-- Assignment --
Everything in the listing below from the line containing "(94 more changed lines are left out.)" through the line containing "Steps and rivals" must be repeated exactly; the remaining lines are not wanted.

-- Input data --
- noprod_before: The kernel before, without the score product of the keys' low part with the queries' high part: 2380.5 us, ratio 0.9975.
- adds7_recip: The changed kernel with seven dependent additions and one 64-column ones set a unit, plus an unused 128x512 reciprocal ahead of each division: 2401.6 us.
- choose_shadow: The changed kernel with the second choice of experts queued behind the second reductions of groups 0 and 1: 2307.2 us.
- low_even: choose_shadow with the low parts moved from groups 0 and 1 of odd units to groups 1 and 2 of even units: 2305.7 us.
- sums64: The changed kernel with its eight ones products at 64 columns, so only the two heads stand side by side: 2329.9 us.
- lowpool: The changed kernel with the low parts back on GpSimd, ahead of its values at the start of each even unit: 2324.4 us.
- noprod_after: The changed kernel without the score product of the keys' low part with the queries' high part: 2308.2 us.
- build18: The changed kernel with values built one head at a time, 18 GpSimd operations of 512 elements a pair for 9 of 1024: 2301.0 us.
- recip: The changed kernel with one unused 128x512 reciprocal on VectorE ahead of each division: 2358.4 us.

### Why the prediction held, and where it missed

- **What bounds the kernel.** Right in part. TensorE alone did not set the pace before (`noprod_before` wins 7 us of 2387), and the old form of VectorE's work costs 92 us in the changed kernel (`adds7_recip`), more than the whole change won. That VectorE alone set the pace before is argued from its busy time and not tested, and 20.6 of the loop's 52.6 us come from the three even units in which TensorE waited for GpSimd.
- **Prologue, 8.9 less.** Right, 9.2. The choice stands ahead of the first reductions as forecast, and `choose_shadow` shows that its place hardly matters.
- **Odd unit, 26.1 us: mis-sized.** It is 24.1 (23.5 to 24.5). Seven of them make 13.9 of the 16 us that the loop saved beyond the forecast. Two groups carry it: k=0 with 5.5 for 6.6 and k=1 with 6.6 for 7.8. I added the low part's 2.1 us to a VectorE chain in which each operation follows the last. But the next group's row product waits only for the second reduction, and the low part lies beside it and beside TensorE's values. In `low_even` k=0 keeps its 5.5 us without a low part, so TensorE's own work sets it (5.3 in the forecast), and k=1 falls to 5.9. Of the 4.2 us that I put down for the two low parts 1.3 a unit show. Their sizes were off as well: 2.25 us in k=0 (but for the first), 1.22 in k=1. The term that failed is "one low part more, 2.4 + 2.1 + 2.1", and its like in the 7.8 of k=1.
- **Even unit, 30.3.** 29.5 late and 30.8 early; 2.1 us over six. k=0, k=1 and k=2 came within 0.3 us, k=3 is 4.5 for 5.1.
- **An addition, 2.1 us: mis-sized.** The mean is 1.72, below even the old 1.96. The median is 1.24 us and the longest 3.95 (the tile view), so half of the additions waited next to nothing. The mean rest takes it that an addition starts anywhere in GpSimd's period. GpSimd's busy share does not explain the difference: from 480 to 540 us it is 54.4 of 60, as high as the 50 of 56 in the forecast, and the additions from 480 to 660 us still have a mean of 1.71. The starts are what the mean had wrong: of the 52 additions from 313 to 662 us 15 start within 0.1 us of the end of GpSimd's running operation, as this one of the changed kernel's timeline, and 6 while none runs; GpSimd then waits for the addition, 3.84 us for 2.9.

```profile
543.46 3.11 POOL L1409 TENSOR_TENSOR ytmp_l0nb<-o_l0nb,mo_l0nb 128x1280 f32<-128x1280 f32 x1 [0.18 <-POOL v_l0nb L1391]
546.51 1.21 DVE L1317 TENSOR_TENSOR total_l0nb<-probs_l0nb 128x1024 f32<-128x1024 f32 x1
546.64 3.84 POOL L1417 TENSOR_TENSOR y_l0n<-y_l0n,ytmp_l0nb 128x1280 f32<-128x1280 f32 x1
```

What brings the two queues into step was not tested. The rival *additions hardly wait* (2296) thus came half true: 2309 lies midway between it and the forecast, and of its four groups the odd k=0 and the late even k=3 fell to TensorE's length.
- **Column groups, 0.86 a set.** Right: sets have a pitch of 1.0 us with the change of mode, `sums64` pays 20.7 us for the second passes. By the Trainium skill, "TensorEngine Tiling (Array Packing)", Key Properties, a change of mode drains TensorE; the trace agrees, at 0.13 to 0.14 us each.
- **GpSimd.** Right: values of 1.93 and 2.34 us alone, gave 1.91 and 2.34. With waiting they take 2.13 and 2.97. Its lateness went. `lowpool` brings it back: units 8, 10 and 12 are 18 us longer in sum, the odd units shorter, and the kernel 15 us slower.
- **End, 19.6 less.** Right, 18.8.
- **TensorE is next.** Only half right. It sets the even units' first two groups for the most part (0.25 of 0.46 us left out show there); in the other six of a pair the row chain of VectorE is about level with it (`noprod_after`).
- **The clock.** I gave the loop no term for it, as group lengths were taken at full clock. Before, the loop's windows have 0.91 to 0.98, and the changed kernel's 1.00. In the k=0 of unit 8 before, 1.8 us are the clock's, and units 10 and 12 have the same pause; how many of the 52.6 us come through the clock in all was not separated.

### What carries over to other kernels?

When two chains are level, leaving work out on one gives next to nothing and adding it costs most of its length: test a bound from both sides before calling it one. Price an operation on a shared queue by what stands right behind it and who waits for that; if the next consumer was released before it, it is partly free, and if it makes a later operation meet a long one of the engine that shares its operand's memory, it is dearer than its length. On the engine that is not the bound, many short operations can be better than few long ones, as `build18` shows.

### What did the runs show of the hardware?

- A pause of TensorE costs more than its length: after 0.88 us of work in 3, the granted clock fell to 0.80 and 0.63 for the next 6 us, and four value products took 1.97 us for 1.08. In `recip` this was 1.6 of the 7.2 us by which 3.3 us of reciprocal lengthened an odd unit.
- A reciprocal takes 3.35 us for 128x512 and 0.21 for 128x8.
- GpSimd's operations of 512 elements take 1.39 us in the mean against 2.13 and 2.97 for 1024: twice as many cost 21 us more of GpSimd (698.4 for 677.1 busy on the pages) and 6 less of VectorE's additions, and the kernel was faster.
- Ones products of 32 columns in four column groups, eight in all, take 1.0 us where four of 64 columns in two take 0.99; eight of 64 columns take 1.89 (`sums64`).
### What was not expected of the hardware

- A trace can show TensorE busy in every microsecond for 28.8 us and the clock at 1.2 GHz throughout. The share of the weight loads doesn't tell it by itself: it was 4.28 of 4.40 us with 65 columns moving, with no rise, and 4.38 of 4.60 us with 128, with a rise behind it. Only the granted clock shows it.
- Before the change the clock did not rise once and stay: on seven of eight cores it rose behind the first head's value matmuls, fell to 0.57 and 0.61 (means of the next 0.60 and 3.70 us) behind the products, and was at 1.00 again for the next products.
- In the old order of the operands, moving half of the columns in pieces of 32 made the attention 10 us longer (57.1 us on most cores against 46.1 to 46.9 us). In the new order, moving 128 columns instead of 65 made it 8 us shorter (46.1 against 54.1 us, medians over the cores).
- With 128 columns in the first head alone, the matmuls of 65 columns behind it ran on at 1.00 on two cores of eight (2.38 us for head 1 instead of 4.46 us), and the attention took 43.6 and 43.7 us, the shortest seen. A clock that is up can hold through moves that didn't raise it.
---
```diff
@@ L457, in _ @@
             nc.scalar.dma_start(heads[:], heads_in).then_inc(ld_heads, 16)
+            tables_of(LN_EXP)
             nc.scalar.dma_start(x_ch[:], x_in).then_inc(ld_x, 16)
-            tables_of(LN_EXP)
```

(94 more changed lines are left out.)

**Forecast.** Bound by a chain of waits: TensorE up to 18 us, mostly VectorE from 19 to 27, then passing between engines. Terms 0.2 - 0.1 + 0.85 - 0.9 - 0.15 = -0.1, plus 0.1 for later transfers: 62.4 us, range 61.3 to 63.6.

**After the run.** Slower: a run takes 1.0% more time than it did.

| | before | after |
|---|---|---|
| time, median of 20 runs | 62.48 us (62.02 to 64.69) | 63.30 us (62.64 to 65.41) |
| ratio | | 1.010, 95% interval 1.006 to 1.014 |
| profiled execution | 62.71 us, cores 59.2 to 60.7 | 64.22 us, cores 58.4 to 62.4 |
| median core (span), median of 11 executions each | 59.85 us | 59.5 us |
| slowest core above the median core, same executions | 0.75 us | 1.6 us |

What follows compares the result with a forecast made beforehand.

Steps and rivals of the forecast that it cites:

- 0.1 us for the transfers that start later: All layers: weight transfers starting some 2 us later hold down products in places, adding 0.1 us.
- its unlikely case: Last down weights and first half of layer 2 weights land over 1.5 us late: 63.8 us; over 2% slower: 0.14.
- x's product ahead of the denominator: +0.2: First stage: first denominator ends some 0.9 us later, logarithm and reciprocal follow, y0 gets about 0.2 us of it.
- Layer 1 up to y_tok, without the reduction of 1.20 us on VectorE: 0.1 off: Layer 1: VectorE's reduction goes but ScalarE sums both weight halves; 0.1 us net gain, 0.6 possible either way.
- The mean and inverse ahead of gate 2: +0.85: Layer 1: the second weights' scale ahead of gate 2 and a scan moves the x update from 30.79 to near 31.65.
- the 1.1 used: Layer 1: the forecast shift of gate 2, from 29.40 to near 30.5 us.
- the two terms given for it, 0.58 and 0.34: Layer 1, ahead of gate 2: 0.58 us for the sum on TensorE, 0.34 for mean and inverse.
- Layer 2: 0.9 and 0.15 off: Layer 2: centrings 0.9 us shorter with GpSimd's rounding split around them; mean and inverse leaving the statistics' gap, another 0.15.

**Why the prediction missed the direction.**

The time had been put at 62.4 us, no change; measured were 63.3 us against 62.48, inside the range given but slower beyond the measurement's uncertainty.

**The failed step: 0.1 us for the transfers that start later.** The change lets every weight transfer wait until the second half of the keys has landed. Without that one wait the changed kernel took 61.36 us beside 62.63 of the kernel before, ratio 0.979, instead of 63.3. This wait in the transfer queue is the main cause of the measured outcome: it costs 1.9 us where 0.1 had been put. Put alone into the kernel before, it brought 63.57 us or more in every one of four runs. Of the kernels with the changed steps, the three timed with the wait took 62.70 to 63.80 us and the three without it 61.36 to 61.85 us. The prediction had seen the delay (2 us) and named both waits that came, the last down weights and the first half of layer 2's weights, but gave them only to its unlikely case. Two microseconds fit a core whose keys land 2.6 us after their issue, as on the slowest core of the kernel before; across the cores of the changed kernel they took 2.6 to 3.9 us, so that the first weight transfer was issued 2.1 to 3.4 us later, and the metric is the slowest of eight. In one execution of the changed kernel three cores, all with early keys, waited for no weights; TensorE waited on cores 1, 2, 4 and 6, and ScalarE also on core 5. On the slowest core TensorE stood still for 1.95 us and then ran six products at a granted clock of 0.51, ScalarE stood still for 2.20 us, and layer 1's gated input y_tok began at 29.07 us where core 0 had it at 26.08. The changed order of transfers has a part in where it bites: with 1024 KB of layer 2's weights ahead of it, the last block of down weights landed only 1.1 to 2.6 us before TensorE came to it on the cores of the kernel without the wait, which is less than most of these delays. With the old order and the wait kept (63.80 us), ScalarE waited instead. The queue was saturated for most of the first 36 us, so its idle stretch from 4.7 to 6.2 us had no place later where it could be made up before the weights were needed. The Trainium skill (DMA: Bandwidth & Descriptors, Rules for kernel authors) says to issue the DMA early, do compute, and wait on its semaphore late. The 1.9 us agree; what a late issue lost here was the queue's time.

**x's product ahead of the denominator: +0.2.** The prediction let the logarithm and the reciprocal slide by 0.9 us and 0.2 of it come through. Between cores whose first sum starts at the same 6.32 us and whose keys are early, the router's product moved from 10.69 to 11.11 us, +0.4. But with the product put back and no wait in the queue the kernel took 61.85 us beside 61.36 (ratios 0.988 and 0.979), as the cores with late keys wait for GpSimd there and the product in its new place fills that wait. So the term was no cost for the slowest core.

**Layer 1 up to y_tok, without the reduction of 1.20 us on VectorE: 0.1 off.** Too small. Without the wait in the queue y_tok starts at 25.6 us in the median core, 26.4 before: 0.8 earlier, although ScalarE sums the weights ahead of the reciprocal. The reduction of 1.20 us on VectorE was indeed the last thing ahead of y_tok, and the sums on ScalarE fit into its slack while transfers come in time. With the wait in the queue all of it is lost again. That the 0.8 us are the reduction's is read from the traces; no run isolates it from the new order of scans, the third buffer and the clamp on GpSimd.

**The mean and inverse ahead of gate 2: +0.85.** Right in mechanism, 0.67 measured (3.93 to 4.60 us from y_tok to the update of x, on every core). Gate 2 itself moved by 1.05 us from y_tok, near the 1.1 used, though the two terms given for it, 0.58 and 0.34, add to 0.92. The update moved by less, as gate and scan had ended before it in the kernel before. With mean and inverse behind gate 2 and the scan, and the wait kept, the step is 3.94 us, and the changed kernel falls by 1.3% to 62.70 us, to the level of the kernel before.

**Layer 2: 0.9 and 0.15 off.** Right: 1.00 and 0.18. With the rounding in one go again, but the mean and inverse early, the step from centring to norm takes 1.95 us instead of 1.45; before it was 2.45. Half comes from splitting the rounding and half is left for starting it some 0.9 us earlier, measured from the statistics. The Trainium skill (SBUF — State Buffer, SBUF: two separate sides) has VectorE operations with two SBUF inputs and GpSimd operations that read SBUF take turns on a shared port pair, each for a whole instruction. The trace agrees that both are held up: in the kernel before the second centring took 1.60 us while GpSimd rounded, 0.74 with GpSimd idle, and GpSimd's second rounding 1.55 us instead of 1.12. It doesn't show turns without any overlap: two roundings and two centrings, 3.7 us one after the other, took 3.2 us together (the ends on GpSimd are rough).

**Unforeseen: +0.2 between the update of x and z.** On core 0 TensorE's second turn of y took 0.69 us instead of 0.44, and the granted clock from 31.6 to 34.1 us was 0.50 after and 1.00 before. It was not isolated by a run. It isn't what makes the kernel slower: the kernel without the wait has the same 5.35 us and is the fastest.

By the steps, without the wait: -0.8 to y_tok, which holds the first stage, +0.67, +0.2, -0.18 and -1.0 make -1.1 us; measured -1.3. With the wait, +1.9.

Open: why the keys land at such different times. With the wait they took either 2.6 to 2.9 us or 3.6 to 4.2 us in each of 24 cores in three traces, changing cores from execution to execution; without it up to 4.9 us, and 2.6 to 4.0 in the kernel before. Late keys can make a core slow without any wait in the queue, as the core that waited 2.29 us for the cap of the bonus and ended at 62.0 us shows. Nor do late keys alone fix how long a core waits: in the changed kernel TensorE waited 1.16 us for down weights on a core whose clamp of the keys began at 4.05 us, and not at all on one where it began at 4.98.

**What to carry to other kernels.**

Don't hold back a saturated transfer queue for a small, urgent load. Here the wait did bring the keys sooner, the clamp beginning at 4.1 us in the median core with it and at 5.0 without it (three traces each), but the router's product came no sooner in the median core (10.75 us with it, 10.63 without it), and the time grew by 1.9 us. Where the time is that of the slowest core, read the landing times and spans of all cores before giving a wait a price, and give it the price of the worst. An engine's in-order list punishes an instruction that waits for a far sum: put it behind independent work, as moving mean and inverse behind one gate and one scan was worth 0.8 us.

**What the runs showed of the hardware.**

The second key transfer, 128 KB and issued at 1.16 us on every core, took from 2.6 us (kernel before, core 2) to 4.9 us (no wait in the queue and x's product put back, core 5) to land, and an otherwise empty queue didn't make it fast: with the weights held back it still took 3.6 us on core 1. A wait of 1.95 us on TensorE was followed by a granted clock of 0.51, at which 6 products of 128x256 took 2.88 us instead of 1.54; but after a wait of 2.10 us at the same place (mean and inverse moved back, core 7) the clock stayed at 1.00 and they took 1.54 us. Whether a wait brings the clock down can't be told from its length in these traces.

-- Reply to the task --
(94 more changed lines are left out.)

**Forecast.** Bound by a chain of waits: TensorE up to 18 us, mostly VectorE from 19 to 27, then passing between engines. Terms 0.2 - 0.1 + 0.85 - 0.9 - 0.15 = -0.1, plus 0.1 for later transfers: 62.4 us, range 61.3 to 63.6.

**After the run.** Slower: a run takes 1.0% more time than it did.

| | before | after |
|---|---|---|
| time, median of 20 runs | 62.48 us (62.02 to 64.69) | 63.30 us (62.64 to 65.41) |
| ratio | | 1.010, 95% interval 1.006 to 1.014 |
| profiled execution | 62.71 us, cores 59.2 to 60.7 | 64.22 us, cores 58.4 to 62.4 |
| median core (span), median of 11 executions each | 59.85 us | 59.5 us |
| slowest core above the median core, same executions | 0.75 us | 1.6 us |

What follows compares the result with a forecast made beforehand.

Steps and rivals of the forecast that it cites:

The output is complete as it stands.